The author notes that cultures around the world have wildly varying funerary customs. Some cultures, like the Wari’ people of Brazil, historically practiced mortuary cannibalism. While this practice unsettles many North Americans who learn about it, the practice of burying a body whole was equally upsetting for Wari’ people. Doughty learns about the history of embalming, which gained popularity during the American Civil War. While embalming is now standard practice, it is neither pleasant nor necessary, and it carries a high cancer risk for embalmers.
Doughty explores some existing funeral options. Some cemeteries, like California’s Forest Lawn, focus on death denial. They use euphemisms to refer to the dead, embalm all corpses, and use flat grave markers so as not to disrupt the landscape. Jessica Mitford, an English writer, wrote The American Way of Death, railing against elaborate and expensive funerals and instead advocating for something more like the online cremation orders Doughty finds so impersonal. Neither option seems ideal to Doughty: Instead, she thinks people should learn to accept death instead of looking the other way.
As part of her job, Doughty prepares corpses before family visits. This means removing the most obvious signs of death using tools like superglue, plastic wrap, and metal wire. Most people do not know about these practices. Other things can also go wrong in the crematory: One corpse’s body fat liquefies and spills out of the cremation retort in a particularly gruesome scene. Doughty cremates the heads of people whose bodies were donated to science alongside the bodies of people who died by suicide, an infant who only lived a few hours, and a woman who lived to be 102. Though their lives were different, their ashes all look the same.
One dead body greatly resembles one of Doughty’s friends, Luke. Suddenly keenly aware of Luke’s mortality, Doughty resolves to confess her romantic feelings for him when the time is right. On a more prosaic note, Doughty handles some severely decomposed bodies and considers how in medieval Europe, Christian communities had a much closer relationship to decomposing bodies than is common today. Although decomposition can produce a visceral disgust response, it is also natural. Doughty decides that when she dies, she would like a natural burial, where her body is placed directly into the ground without a casket or embalming. She has decided to embrace decomposition even though she finds it somewhat frightening.
Doughty repeatedly finds that people’s relationship to death improves when they understand it better. She answers people’s questions about the funeral industry as honestly as she can, resolving not to hide the realities of death and cremation. Despite her misgivings about embalming, Doughty chooses to attend mortuary school to advance her career. She moves to Los Angeles, where Luke lives. She confesses her feelings for him, but he rejects her. Despondent, Doughty briefly contemplates suicide but ultimately decides she wants to live.
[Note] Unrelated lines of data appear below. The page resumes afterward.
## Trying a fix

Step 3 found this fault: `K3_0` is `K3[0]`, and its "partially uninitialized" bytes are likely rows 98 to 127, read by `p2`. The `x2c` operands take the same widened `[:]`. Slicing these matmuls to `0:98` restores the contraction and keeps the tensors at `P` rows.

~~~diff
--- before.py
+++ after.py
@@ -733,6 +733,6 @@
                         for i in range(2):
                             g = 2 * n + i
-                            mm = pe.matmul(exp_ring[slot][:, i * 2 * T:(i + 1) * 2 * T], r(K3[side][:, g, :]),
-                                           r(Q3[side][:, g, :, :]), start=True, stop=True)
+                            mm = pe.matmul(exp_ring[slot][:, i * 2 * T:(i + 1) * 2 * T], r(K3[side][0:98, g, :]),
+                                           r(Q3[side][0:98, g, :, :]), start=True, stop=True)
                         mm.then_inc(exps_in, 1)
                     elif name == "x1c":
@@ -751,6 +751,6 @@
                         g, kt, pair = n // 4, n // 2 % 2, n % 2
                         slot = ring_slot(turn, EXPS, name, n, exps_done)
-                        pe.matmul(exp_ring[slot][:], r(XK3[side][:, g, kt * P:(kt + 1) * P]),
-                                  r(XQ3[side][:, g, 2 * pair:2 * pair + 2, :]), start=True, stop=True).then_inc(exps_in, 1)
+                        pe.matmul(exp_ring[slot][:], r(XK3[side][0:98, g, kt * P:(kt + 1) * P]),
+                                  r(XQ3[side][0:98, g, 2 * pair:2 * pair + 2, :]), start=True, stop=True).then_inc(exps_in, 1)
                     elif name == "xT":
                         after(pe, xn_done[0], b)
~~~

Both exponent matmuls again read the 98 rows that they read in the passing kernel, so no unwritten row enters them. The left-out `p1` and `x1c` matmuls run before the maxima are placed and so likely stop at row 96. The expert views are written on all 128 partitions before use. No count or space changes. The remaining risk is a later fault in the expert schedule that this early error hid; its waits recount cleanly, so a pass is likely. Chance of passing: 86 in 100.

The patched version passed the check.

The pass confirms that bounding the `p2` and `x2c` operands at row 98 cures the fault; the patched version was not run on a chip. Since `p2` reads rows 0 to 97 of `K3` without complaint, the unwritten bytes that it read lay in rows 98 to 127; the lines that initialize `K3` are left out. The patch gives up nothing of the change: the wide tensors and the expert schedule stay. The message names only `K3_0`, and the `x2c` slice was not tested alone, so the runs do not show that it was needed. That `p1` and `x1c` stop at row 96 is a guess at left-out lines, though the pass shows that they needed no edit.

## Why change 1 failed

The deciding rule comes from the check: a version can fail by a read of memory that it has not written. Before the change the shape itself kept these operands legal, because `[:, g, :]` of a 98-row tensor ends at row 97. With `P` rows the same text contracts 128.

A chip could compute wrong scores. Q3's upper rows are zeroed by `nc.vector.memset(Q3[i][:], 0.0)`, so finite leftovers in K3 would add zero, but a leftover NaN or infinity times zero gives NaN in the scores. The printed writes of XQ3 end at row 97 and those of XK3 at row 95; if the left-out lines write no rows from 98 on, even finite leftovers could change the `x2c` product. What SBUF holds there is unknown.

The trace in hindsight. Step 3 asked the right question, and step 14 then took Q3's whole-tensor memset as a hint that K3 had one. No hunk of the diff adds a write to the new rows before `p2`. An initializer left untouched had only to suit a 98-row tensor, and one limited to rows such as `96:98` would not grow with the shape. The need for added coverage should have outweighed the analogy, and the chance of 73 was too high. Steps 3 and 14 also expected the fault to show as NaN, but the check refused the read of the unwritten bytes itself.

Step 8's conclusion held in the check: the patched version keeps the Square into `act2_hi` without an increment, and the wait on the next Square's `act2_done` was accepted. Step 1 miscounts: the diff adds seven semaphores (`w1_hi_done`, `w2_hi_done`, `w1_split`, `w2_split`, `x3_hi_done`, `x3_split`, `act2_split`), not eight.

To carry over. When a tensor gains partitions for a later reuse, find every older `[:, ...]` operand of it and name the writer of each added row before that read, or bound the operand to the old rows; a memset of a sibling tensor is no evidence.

She completes mortuary school, though she feels more strongly than ever that the standard embalming and burial route is not the way to go.
After mortuary school, Doughty starts publishing a YouTube series called Ask a Mortician. She connects with other people who have similar ideas about death culture. At last, she truly comes to terms with the fact that she will one day die, which brings her a greater sense of peace. She recognizes that there is still a lot of work to do to change North America’s death culture, but she can now see a way toward death acceptance. In an Epilogue, she visits her old workplace and finds that there is already a cultural shift away from death denial.